No matter how thorough the design is, something unexpected always shows up. You need observability that catches it fast.

What to watch

# CloudWatch metrics to keep eyes on

CloudFront:
  - CacheHitRate         (sudden drops mean origin pressure is rising)
  - 5xxErrorRate         (origin errors)
  - TotalErrorRate       (all errors)
  - Requests             (spike detection)

ALB:
  - TargetResponseTime   (early signal of degradation)
  - HTTPCode_ELB_5XX_Count
  - RequestCount

ECS:
  - CPUUtilization
  - MemoryUtilization
  - RunningTaskCount     (verify scaling is working)

RDS / Aurora:
  - DatabaseConnections  (connection exhaustion)
  - CPUUtilization
  - FreeableMemory

PagerDuty routing

CloudWatch alarms fan out through EventBridge into PagerDuty. Routes depend on severity — minor things go to Slack only; serious ones page the on-call engineer directly.

During spikes, cascading alarms are common. Flatten the noise by mapping alarm dependencies: if the origin's CPU alarm is already firing, the downstream response-time alarm is expected — only the root-cause alarm should page someone.

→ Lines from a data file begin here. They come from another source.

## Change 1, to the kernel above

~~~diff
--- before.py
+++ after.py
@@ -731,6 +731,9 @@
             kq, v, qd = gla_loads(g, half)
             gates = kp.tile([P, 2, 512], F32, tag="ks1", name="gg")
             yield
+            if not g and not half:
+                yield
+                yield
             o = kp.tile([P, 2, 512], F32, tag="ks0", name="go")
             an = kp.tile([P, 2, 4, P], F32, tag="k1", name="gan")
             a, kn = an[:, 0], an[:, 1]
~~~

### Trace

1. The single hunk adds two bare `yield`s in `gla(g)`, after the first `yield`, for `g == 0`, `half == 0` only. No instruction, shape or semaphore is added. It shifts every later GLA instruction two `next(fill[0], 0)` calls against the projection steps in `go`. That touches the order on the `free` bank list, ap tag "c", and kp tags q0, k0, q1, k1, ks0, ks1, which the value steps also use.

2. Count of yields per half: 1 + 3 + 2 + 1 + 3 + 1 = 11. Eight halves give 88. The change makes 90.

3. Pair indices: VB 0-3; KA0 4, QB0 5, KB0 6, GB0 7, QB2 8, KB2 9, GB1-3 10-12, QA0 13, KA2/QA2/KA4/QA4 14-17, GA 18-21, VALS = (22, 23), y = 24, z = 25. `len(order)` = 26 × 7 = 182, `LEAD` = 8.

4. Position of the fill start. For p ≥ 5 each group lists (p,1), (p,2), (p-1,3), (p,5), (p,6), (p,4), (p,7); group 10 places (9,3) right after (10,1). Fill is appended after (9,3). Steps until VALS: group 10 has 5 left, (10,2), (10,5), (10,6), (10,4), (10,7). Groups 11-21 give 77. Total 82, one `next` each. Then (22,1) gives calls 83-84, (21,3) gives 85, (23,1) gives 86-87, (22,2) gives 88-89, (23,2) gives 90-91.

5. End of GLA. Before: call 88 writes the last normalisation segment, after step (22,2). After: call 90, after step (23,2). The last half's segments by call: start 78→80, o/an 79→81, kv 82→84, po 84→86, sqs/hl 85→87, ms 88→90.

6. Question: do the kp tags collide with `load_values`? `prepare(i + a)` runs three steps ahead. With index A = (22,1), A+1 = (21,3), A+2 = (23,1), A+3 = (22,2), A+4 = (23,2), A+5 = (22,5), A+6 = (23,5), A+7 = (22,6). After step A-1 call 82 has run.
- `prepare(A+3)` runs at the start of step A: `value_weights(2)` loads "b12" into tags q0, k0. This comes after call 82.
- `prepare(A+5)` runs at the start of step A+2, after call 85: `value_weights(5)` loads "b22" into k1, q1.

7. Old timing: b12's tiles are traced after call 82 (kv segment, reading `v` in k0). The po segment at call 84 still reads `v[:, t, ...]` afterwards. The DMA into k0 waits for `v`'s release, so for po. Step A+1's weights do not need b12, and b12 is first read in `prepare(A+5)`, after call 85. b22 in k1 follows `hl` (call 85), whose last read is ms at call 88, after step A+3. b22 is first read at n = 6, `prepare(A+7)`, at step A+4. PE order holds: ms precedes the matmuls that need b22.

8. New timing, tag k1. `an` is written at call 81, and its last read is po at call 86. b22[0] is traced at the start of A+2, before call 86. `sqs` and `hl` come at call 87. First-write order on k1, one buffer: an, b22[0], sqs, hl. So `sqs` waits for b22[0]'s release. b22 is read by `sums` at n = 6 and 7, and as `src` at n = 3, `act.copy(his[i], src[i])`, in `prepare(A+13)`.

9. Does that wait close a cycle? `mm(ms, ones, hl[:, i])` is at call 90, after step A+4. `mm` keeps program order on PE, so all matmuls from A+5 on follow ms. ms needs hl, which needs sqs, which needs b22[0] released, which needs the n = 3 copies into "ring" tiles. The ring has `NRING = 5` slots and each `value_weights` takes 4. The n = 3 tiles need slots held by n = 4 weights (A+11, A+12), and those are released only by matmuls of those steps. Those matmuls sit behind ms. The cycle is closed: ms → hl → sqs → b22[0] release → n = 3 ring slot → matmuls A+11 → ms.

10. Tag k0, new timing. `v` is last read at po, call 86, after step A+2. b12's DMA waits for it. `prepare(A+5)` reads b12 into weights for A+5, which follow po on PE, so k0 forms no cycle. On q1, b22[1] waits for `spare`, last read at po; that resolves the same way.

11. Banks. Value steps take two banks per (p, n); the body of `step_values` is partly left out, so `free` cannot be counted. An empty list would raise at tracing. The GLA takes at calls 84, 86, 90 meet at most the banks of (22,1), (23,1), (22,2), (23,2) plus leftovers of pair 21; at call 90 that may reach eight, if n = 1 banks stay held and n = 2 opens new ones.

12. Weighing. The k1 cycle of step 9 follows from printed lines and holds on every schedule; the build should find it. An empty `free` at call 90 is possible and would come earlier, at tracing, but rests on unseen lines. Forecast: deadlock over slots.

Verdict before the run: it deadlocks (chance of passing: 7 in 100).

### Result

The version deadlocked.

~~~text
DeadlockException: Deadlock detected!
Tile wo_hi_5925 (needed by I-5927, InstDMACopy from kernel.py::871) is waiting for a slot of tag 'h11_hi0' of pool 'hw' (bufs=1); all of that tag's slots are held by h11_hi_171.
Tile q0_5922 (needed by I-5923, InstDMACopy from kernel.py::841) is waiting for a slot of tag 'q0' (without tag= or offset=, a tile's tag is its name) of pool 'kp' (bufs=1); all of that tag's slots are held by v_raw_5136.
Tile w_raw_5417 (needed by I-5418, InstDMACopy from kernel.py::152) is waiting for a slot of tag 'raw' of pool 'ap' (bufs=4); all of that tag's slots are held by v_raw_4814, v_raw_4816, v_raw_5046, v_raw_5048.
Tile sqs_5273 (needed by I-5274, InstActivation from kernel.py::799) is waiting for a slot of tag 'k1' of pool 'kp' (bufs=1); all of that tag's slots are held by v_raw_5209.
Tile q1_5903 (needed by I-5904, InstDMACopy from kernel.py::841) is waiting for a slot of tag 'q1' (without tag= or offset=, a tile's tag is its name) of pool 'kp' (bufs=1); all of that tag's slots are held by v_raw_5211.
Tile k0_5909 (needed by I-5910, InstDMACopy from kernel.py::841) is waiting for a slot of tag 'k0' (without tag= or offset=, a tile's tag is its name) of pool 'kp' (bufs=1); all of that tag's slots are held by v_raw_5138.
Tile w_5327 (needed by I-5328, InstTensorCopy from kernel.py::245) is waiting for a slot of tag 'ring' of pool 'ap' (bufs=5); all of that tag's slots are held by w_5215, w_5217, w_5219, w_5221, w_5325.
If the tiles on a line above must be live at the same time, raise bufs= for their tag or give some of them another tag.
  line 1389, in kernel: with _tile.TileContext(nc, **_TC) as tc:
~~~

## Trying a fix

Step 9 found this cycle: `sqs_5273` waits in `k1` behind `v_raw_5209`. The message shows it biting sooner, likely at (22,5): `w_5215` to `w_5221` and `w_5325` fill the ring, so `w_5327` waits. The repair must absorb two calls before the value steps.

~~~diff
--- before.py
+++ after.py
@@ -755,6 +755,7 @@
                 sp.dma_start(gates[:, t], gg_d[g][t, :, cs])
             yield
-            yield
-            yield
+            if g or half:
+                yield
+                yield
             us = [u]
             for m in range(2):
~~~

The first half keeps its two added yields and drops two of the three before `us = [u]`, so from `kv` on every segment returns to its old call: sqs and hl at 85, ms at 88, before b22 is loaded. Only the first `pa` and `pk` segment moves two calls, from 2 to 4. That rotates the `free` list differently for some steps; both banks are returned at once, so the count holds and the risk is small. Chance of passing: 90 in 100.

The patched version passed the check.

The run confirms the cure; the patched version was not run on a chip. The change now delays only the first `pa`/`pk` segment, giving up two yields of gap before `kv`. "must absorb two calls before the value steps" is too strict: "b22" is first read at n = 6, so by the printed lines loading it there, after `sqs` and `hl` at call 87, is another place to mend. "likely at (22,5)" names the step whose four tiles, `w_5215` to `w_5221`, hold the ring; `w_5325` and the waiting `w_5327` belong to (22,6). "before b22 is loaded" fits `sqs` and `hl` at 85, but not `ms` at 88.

The worst failure mode is alarm fatigue — so many alarms firing that the real one goes unnoticed. Review alarm design regularly.

08

Summary: priorities for spike-resilient infra.

After eight years of this, I think the simplest ordering is:

Absorb at CloudFront first — raising cache hit rate has the best return.
Prepare for what you can predict — plan scale-out far enough ahead that it finishes before the peak.
Let auto-scaling chase what you can't — scale out fast, scale in slow.
Use observability to catch what still gets through — shorten the time between "something's wrong" and "we're fixing it."

There's no single solution. It's the combination that works — drop one of them and a surprise spike will find the gap.